Univariate Yatchew Test

Let $Y$ and $D$ be two random variables. Let $m(D) = E[Y|D]$. The null hypothesis of the test is that $m(D) = \alpha_0 + \alpha_1 D$ for two real numbers $\alpha_0$ and $\alpha_1$. This means that, under the null, $m(.)$ is linear in $D$. The outcome variable can be decomposed as $Y = m(D) + \varepsilon$, with $E[\varepsilon|D] = 0$ and $\Delta Y = \Delta \varepsilon$ for $\Delta D \to 0$. In a dataset with $N$ i.i.d. realisations of $(Y, D)$, one can test this hypothesis as follows:

sort the dataset by $D$;
denote the corresponding observations by $(Y_{(i)}, D_{(i)})$, with $i \in \lbrace 1, ..., N\rbrace$;
approximate $\hat{\sigma}^2_{\text{diff}}$, i.e. the variance of the first differenced residuals $\varepsilon_{(i)} - \varepsilon_{(i-1)}$, by the variance of $Y_{(i)} - Y_{(i-1)}$;
compute $\hat{\sigma}^2_{\text{lin}}$, i.e. the variance of the residuals from an OLS regression of $Y$ on $D$.

Heuristically, the validity of step (3) derives from the fact that $Y_{(i)} - Y_{(i-1)}$ = $m(D_{(i)}) - m(D_{(i-1)})$ + $\varepsilon_{(i)} - \varepsilon_{(i-1)}$ and the first difference term is close to zero for $D_{(i)} \approx D_{(i-1)}$. Sorting at step (1) ensures that consecutive $D_{(i)}s$ are as close as possible, and when the sample size goes to infinity the distance between consecutive observations goes to zero.
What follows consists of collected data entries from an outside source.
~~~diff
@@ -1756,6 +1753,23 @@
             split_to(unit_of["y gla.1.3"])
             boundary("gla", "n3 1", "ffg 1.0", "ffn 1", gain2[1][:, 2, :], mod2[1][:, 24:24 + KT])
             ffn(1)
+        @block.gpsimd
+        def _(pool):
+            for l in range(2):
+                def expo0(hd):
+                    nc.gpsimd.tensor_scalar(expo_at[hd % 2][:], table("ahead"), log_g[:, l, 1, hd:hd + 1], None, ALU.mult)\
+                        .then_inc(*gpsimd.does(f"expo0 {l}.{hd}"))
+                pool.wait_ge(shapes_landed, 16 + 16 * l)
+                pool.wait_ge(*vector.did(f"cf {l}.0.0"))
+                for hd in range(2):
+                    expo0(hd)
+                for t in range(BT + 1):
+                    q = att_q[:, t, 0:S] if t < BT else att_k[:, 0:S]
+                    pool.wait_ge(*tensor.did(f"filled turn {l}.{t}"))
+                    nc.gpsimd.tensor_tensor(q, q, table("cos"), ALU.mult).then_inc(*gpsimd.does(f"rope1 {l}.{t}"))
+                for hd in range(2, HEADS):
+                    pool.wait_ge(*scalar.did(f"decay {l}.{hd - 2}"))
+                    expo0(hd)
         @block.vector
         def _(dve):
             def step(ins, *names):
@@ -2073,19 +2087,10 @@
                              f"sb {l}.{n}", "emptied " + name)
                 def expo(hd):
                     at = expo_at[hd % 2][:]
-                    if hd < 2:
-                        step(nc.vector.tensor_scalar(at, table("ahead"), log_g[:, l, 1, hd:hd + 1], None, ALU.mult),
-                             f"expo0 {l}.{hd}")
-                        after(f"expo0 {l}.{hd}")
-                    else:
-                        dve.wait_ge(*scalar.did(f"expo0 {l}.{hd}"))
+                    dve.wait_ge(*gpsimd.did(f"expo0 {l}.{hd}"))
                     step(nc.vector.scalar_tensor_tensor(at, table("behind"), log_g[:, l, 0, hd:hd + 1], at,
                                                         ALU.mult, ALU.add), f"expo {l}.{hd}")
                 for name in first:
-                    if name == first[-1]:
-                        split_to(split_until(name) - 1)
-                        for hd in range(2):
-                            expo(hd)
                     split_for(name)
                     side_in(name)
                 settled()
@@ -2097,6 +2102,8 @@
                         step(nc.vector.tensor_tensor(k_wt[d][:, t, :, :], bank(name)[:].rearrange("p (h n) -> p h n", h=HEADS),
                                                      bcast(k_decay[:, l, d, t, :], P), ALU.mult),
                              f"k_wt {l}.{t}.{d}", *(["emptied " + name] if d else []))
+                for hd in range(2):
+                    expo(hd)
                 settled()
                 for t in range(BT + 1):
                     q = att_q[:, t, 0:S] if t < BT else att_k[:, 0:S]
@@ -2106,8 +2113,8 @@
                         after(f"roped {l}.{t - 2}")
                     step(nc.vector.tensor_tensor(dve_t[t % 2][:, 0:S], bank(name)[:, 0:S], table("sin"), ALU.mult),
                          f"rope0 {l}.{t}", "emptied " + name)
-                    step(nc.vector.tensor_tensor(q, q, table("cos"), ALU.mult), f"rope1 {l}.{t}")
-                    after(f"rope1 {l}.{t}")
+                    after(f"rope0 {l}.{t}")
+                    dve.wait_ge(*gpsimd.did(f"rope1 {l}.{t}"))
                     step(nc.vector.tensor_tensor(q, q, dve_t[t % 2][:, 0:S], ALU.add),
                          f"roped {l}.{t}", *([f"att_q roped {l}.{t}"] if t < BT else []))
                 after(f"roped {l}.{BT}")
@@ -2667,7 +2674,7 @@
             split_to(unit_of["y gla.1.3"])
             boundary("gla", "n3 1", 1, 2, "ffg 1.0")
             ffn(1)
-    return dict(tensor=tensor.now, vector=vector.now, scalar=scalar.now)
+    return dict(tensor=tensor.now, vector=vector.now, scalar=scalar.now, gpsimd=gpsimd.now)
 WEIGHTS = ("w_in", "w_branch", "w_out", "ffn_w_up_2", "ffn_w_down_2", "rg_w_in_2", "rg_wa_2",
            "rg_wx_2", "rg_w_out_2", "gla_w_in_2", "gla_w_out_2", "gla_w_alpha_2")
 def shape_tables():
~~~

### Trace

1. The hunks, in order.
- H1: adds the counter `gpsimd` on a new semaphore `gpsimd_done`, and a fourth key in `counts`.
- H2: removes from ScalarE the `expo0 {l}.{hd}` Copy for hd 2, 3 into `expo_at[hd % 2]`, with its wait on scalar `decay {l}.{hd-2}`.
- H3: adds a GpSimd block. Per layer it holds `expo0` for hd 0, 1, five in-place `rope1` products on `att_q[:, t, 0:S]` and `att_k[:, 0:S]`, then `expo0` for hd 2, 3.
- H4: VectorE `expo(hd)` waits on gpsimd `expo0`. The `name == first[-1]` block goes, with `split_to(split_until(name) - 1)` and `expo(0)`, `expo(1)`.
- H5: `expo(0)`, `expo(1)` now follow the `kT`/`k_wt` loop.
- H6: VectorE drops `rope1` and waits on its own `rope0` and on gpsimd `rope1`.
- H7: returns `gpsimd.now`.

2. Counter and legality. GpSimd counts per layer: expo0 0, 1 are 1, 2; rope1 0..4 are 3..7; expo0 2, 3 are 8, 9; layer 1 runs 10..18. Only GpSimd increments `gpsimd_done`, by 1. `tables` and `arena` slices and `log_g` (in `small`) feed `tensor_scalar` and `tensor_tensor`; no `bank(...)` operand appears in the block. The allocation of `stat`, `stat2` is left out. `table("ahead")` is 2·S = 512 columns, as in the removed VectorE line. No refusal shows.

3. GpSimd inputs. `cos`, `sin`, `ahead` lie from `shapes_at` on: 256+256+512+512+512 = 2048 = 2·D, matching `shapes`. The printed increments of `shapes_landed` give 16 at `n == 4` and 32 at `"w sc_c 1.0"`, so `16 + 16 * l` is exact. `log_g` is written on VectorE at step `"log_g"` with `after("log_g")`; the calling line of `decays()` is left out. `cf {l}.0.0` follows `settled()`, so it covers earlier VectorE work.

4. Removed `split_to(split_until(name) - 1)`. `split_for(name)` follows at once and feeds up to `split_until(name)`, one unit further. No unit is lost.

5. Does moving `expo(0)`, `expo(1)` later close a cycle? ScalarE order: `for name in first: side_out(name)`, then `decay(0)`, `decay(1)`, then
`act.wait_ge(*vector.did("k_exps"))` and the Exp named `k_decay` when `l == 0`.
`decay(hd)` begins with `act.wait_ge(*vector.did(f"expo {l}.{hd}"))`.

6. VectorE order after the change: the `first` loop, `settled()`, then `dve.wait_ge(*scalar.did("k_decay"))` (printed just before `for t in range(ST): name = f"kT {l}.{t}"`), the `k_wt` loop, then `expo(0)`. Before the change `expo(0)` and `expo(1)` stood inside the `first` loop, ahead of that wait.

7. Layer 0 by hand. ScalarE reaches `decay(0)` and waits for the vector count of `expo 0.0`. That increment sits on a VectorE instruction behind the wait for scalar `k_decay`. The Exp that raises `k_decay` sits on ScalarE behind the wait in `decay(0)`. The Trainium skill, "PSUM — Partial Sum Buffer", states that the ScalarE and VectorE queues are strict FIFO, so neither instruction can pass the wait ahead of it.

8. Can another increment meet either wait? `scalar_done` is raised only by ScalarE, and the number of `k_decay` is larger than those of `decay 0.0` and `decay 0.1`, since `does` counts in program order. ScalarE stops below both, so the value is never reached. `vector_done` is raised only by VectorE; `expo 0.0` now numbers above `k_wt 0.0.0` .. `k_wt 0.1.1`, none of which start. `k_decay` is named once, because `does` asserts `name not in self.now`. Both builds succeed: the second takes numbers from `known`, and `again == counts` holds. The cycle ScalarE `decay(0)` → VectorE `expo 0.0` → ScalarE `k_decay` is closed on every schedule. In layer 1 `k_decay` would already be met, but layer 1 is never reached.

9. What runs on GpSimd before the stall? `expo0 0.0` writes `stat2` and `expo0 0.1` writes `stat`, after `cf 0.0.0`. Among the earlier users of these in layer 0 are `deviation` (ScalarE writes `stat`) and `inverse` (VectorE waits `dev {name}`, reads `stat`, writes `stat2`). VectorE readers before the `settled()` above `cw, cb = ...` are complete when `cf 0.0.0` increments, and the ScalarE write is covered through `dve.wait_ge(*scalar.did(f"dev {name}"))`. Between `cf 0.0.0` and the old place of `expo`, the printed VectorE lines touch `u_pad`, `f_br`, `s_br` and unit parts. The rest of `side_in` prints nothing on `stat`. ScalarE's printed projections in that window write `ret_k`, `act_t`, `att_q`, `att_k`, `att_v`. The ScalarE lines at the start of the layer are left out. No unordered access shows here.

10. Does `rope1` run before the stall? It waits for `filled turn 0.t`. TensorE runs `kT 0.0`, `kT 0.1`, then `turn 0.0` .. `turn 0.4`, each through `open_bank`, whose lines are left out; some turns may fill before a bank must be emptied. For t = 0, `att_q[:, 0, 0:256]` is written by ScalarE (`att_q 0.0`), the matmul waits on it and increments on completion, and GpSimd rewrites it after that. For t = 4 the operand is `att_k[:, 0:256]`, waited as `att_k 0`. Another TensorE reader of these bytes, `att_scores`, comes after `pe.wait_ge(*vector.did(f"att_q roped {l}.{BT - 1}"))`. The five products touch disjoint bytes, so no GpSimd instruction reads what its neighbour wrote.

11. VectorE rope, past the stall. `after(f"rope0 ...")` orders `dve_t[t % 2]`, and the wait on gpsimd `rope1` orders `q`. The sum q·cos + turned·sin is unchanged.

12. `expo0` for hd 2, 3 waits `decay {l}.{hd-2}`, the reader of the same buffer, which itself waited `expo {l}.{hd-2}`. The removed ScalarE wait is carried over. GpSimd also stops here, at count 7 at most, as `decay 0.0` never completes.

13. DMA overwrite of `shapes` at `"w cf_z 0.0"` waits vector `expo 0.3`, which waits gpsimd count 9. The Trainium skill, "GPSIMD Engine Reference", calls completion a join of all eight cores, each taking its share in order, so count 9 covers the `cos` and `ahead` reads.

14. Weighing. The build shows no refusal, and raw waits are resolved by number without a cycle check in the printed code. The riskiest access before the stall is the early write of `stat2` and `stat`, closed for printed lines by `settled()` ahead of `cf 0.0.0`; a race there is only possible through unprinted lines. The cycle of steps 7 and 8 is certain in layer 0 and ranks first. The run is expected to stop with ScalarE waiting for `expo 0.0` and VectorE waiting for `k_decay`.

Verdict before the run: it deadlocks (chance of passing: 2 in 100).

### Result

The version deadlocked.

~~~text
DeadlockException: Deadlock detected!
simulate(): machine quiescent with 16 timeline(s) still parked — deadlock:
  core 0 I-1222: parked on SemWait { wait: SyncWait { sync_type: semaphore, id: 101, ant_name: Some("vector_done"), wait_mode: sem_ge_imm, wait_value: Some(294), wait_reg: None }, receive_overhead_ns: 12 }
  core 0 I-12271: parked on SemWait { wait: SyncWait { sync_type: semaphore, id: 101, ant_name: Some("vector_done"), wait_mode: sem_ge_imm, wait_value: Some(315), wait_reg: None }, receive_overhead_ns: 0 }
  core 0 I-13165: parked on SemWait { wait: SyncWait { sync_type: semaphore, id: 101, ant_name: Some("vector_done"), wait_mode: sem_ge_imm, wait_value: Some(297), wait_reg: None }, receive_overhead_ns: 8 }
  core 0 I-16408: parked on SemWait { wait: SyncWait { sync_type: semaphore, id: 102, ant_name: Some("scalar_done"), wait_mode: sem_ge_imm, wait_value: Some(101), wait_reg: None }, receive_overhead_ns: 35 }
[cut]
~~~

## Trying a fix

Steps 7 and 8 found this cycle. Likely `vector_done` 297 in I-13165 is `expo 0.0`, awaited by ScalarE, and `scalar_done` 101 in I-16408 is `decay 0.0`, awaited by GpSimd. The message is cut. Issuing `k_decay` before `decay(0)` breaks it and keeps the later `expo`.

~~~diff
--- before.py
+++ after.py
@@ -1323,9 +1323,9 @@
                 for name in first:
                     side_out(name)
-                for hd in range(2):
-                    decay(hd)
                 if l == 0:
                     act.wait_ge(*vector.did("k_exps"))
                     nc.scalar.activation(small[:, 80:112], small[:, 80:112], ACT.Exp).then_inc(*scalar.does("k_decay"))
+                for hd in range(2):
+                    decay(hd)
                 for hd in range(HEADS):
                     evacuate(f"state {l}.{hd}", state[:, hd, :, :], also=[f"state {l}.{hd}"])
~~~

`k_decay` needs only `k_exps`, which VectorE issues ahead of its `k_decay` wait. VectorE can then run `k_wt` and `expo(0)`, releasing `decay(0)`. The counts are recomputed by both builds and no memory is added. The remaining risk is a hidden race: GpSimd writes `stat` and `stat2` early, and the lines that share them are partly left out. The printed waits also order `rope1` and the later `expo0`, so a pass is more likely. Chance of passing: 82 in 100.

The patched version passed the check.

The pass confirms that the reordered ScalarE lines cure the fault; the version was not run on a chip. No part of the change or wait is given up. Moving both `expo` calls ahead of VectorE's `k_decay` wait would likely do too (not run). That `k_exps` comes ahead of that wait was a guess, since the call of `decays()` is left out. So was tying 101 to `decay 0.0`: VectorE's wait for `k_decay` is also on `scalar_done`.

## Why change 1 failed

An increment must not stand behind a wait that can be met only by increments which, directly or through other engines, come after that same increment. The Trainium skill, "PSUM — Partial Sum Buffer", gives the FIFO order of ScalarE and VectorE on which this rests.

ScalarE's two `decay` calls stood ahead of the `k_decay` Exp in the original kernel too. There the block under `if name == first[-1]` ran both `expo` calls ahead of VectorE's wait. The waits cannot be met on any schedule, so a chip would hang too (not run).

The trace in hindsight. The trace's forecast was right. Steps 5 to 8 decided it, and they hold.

Then, Yatchew (1997) shows that under homoskedasticity and regularity conditions $$T := \sqrt{G}\left(\dfrac{\hat{\sigma}^2_{\text{lin}}}{\hat{\sigma}^2_{\text{diff}}}-1\right) \stackrel{d}{\longrightarrow} \mathcal{N}\left(0,1\right).$$ Then, one can reject the linearity of $m(.)$ with significance level $\alpha$ if $T > \Phi(1-\alpha)$. If the homoskedasticity assumption fails, this test leads to overrejection. De Chaisemartin & D'Haultfoeuille (2024) propose a heteroskedasticity-robust version of the test statistic above. This version of the Yatchew (1997) test can be implemented by running the command with the option het_robust.